Dido’s relationship with Elizabeth Murray is a wonderful one which also deftly points out the differences between the experiences of Black and white women. Elizabeth, who has no inheritance, is pushed to marry quickly and well. Dido, on the other hand, who has wealth in her own right, is in her own words “forced to carry [her] own mother… as [her] shame.” I am relieved that in a heated argument in which Elizabeth blurts out that Dido is beneath her, she then shouts that the reason is because Dido is illegitimate. I don’t think a white male writer would have resisted the temptation to allow Elizabeth a racial slur in a moment of anger. But racism is doubly hurtful when it comes from family. Amma Asante avoided it.

Something else that really sets this movie apart is its wonderful script. Officially, Sagay is credited as “Belle’s” sole writer, but this was disputed, with almost the entire cast pointing out that the final script was almost entirely written by Asante. All that aside, it is genius. The main love interest, John Davinier (in the movie an abolitionist and aspiring lawyer) often waxes poetic on the evils of slavery, saying that “Laws that allow us to diminish the humanity of anybody are not laws. They are the frameworks for crime.” His character is an excellent example of the female gaze, especially because his character is meant to be contrasted against the other men in Dido’s life who either view her as unloveable or as an “exotic” object. Davinier respects Dido’s intellect and her reflections on society. He is her friend before he falls in love with her. Furthermore, his commentary on slavery is not patronizing nor does it feel like pandering to an audience that wants to see progressivism. It’s just spot on. 

Though several other supporting characters also share some powerful moments of reflection, the most beautiful writing goes to the leading lady herself. She stands up for herself and her mother in the face of people who blatantly tell her that they wish to “overlook” the Black side of her family. She stands up to her adoptive father, who wants to shield her from the discomfort the world would put on her by telling him to do better and be braver. She falls in love on her own terms and in her own time. Dido’s lines burst with the determination of her character, who is trying to find herself in a world that does not want her. “I don’t feel that I find myself anywhere,” she tells Lord Mansfield right before he delivers his famous ruling. But in this story, she most certainly finds her voice.

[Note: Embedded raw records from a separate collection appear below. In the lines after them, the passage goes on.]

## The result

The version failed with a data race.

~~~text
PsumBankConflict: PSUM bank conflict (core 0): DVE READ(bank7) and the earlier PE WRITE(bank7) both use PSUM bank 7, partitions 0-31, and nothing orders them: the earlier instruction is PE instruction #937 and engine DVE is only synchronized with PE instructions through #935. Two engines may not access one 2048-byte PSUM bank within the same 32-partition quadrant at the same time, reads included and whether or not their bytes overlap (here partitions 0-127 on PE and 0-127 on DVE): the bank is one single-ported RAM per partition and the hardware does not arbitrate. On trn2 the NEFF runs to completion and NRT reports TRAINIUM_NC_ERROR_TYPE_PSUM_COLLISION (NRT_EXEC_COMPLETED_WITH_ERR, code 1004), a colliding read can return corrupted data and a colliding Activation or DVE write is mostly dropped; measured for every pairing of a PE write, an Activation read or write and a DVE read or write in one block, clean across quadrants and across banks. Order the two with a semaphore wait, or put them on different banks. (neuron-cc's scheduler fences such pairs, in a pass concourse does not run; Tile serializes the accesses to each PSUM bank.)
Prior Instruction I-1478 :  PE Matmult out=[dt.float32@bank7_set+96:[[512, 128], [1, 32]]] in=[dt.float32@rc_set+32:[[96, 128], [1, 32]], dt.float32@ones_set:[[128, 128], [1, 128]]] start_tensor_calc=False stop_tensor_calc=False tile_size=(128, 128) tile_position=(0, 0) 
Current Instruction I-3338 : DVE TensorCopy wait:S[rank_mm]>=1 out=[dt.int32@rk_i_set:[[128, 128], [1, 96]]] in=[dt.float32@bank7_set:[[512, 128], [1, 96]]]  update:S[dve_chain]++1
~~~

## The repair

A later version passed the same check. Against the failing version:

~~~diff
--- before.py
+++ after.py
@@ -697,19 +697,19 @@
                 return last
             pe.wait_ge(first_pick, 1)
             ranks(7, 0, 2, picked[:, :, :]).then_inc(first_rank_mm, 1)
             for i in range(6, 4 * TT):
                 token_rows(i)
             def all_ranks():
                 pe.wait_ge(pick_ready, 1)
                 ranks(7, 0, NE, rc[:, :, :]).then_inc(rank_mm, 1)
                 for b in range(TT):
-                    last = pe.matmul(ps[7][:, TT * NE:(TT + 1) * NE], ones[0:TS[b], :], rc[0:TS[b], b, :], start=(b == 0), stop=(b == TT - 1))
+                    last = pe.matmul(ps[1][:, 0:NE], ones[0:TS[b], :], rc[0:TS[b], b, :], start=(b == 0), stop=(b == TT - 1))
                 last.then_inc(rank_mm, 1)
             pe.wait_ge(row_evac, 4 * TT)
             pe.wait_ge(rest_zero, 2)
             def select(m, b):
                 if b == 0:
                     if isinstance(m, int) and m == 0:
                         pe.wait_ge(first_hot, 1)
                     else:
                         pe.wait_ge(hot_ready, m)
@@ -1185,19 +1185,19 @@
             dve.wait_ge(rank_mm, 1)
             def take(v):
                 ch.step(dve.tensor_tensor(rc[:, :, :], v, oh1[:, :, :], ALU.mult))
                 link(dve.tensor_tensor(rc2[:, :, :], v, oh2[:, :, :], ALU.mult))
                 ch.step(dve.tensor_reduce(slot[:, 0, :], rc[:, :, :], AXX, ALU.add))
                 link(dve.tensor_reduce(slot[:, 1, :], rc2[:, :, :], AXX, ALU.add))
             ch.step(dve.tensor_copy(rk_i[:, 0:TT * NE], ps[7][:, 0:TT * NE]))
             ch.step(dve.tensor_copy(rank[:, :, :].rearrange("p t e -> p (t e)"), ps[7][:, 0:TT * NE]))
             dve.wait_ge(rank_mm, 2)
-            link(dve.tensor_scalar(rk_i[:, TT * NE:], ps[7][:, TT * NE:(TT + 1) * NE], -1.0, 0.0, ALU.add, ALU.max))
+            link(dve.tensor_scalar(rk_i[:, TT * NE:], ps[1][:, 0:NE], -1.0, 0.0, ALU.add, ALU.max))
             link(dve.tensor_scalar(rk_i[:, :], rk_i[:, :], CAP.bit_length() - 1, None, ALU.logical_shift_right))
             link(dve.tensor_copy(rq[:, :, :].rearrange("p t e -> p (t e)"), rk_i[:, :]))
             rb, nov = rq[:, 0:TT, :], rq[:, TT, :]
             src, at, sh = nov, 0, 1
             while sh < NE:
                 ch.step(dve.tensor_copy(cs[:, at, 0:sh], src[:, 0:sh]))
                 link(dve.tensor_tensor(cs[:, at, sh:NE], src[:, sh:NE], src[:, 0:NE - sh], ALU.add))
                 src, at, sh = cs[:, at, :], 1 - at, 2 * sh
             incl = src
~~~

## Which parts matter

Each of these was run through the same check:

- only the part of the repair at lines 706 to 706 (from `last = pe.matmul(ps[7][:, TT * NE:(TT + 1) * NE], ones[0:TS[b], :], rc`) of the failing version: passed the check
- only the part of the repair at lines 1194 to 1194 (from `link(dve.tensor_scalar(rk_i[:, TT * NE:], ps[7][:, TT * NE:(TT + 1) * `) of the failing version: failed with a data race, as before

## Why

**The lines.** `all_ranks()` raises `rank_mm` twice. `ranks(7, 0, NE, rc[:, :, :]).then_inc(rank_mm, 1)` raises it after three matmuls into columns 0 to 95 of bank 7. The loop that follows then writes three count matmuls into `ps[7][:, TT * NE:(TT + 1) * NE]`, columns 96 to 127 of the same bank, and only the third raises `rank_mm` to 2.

I would be remiss if I did not mention the portrait on which “Belle” is based. It plays an important role in both the plot and the development of Dido’s and Lord Mansfield’s characters. Dido (and consequently the viewer) always pauses to notice the way that black people are depicted in art: always below their white counterparts, always with grotesquely exaggerated features, always looking up in awe at white men. When the time comes for her to be painted, she is hesitant. She does not want to be shown staring up at her cousin in subservience. But when the painting is revealed, her eyes are above her cousin’s and it is Elizabeth who is holding her hand, not the other way around. The portrait serves to highlight the uniqueness of the life that the real Dido Belle lived. “Belle” the movie gives the woman in the portrait a larger than life story. And it’s marvelous. If you haven’t watched it, go watch it.